Picture: 123RF/DOTSHOCK
Picture: 123RF/DOTSHOCK

Growthpoint Properties, a bellwether of SA’s commercial real estate market, gave a cautious outlook about the office market after pandemic-induced lockdowns sent millions of workers home and left 20% of its office space empty.       

Office vacancies shot up to historical highs of 19.9% in the 12 months to end-June, up from 15.4% a year earlier. Remote working during the pandemic coincided with already weak demand in an oversupplied office market, Growthpoint said in an earnings report on Wednesday.      

Estienne de Klerk, who heads the company’s SA operations, said big corporates will return to the office once the vaccination rollout programme reaches critical mass, but he added there will be “subtle changes” in the use of office space as businesses adjust to the new Covid-19 world.

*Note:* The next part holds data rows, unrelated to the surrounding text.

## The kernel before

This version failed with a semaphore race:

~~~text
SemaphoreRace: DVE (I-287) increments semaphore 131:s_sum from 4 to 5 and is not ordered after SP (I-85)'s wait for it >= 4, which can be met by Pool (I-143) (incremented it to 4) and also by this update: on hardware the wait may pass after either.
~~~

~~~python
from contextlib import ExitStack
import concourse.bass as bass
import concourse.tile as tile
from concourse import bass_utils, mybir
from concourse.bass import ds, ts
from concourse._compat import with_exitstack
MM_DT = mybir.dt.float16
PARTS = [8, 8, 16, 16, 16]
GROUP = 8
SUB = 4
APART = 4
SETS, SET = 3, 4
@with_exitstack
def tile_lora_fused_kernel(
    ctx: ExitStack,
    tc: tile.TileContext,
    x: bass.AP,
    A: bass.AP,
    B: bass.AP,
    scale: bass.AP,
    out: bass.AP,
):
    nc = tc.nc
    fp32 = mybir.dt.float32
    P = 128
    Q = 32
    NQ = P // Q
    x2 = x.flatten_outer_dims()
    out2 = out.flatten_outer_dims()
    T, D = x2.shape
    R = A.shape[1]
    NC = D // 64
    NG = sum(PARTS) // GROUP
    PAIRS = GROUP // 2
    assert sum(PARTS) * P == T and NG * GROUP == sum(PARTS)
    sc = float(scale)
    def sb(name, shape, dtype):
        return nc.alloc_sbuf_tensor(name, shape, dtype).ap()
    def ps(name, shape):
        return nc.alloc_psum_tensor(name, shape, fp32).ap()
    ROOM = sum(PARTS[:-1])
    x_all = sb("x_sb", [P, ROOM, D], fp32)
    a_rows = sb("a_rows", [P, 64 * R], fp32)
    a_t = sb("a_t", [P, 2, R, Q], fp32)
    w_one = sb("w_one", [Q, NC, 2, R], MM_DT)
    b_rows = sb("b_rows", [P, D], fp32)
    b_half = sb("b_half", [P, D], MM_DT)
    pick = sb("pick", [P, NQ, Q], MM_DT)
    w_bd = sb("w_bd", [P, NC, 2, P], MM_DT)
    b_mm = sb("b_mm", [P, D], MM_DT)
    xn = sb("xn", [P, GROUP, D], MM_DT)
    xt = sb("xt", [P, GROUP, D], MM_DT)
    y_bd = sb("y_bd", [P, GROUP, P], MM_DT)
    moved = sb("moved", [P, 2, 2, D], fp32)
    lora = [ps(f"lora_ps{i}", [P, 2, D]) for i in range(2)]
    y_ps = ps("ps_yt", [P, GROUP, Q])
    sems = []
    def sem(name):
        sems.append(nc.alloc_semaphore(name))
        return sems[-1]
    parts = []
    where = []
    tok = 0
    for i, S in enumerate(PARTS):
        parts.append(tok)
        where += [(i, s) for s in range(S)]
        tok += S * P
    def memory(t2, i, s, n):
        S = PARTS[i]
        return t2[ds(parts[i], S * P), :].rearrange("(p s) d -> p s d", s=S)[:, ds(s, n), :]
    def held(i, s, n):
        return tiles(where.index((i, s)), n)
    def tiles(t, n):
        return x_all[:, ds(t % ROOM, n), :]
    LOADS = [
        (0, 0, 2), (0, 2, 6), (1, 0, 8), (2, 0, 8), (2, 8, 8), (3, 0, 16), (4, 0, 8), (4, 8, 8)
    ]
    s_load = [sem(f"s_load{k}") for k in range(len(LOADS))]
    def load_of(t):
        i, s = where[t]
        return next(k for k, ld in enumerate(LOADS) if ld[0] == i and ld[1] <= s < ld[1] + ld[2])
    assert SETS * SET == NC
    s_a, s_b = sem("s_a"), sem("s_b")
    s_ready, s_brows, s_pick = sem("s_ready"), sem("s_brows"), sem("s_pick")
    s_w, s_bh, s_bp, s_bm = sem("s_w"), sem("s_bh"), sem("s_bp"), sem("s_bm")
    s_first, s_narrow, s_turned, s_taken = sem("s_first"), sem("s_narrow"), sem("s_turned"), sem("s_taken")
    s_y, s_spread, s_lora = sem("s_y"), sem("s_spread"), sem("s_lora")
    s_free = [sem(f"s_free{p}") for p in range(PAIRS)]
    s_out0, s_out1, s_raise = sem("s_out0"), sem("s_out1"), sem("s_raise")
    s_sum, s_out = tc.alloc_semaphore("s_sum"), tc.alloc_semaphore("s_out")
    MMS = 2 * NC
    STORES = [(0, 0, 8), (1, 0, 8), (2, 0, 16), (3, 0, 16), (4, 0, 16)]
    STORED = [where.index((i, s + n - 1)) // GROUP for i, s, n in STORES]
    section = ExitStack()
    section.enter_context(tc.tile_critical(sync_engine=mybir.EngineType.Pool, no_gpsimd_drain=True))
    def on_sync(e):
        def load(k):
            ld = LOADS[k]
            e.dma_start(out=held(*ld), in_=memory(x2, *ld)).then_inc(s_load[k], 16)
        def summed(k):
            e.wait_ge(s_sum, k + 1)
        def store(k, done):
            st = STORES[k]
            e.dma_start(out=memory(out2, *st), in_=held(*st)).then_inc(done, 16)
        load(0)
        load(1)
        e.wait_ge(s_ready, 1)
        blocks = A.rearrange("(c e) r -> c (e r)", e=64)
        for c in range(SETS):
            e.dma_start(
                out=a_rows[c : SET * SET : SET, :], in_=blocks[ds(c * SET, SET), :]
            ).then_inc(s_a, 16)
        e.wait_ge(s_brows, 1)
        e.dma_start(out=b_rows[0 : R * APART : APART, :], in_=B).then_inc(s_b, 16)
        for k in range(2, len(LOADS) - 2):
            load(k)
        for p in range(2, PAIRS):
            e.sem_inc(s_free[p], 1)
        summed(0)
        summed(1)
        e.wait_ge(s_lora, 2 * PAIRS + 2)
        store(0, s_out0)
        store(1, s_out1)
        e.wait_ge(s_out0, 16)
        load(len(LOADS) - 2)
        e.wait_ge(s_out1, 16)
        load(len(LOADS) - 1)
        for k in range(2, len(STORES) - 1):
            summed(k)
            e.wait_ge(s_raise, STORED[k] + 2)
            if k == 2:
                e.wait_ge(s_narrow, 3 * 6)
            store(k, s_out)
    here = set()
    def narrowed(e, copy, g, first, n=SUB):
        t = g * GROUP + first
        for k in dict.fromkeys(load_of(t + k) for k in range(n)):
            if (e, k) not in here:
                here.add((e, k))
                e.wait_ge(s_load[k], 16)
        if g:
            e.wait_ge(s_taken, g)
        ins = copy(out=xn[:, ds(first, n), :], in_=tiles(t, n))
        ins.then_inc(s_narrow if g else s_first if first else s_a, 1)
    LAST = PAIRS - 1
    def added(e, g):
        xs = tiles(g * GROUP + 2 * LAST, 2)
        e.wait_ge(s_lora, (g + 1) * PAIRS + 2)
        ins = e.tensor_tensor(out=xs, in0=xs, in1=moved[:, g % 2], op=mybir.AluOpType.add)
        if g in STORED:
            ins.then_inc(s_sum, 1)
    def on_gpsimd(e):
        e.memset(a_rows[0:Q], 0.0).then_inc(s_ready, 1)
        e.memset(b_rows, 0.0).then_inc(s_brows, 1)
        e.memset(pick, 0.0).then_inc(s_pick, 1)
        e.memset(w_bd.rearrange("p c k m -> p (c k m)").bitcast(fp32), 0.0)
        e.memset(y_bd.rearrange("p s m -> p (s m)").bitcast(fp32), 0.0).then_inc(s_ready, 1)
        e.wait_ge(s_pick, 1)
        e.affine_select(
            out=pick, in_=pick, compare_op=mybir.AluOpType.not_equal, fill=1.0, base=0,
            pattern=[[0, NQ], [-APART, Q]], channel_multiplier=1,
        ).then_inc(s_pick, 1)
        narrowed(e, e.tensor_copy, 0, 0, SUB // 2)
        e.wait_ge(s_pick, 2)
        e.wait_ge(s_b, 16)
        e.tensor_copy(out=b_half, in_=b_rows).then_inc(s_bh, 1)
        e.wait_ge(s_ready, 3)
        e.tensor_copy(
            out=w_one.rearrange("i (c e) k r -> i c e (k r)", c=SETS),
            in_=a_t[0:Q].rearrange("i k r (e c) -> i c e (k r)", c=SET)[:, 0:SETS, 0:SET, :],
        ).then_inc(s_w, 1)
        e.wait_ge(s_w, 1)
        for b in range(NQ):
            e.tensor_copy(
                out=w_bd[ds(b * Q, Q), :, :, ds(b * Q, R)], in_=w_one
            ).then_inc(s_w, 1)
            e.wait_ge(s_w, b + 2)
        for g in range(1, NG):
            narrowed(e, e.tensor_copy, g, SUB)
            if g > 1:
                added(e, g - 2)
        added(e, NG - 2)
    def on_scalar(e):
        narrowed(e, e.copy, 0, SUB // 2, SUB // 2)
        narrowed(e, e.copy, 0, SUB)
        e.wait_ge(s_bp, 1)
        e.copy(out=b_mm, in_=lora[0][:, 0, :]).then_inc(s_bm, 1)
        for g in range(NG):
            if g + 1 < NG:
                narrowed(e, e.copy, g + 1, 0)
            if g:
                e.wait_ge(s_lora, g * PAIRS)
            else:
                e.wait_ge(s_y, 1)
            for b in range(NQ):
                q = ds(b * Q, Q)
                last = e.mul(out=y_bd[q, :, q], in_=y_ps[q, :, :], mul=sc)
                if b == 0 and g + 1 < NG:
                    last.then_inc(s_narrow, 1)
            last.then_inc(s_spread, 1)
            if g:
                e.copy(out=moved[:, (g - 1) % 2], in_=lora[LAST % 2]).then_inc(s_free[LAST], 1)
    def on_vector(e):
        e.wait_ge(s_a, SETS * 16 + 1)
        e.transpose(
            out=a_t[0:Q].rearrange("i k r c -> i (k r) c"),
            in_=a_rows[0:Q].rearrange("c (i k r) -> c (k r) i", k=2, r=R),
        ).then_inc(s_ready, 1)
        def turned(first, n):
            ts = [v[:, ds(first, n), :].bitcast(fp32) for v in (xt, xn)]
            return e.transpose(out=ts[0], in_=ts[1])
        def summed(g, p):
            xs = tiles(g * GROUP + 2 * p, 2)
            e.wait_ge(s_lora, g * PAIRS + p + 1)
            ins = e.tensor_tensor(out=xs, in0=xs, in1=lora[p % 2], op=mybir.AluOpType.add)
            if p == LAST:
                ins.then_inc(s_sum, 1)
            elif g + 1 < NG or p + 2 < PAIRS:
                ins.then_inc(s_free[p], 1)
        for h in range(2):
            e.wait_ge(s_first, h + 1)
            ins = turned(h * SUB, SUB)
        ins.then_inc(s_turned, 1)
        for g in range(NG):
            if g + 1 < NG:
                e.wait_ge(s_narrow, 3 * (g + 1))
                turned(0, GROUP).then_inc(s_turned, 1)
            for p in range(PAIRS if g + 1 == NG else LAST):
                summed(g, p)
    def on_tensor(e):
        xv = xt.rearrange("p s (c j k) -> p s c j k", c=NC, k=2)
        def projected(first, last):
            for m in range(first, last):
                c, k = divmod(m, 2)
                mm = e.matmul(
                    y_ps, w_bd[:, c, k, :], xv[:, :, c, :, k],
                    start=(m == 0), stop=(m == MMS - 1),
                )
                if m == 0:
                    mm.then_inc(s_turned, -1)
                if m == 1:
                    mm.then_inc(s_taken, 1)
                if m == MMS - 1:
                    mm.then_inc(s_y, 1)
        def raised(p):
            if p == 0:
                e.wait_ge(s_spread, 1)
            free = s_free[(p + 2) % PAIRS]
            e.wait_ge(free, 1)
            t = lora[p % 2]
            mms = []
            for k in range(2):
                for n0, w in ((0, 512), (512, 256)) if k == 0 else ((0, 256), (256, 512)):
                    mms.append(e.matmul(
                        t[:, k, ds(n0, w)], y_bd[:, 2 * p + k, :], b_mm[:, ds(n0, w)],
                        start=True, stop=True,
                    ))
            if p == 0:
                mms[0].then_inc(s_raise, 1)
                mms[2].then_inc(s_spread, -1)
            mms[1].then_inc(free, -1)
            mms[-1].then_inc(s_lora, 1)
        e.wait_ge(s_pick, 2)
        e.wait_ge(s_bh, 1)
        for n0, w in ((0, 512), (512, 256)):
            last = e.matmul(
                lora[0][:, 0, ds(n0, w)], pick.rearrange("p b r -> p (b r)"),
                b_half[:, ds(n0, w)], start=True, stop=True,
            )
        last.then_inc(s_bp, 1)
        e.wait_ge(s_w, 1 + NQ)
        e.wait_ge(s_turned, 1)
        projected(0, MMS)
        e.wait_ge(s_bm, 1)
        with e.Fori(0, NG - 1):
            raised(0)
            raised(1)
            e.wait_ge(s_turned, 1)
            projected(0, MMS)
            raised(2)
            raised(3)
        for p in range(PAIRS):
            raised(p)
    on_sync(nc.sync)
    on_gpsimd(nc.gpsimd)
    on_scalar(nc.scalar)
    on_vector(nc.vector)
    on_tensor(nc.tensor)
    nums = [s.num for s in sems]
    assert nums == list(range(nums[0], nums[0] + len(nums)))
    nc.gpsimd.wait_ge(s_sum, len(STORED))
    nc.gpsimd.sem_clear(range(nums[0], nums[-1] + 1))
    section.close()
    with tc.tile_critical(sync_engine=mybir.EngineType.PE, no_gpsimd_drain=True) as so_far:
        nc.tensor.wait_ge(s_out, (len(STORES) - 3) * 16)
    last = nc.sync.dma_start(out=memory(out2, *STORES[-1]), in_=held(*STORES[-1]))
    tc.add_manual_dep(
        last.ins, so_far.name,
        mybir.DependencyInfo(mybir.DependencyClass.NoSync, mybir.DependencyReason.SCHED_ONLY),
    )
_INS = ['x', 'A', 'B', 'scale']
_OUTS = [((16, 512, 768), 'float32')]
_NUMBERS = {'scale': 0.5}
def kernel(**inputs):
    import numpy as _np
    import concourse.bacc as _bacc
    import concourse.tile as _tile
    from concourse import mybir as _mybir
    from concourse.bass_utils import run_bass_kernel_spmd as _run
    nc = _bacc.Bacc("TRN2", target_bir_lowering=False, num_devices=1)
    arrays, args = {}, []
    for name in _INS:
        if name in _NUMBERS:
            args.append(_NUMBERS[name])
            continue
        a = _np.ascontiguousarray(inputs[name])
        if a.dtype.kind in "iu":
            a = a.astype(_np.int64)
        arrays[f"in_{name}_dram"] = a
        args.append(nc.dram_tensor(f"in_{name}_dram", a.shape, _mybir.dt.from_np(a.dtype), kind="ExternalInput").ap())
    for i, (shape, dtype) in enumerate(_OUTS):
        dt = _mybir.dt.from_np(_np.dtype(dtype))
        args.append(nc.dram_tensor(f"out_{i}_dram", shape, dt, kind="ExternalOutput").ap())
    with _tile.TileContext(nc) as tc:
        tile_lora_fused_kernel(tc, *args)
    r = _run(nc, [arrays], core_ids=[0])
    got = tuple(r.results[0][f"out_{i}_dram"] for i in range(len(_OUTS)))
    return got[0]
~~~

Landlords are suffering one of their worst downturns in generations, upended by the pandemic-induced lockdowns that forced tenants to impose hybrid work models that may persist beyond the post-Covid-19 world.

Momentum Metropolitan, SA’s fourth biggest insurer, said last week it was looking to reduce its office space, joining banks that were closing physical branches even before the onset of the pandemic. 

Tenants required less office space as their businesses shrank, contributing to the overall increase in office vacancies that were largely concentrated in Gauteng and specifically in Sandton, an affluent part of Johannesburg where office vacancies stood at 25% recently.

Growthpoint continues to feel the pinch of Covid-19. The commercial property giant says its office vacancies increased to 20% during its full year as the work from home trend took a firmer grip on the market. Alishia Seckam spoke to CEO Norbert Sasse about the performance.

"We obviously have a bunch of different initiatives, some of which we are not going to market to everybody. We have had an initiative which provides flexi-office space to tenants and for which there has been good demand. We have different sales initiatives that target either the distribution channel or clients directly,” De Klerk said.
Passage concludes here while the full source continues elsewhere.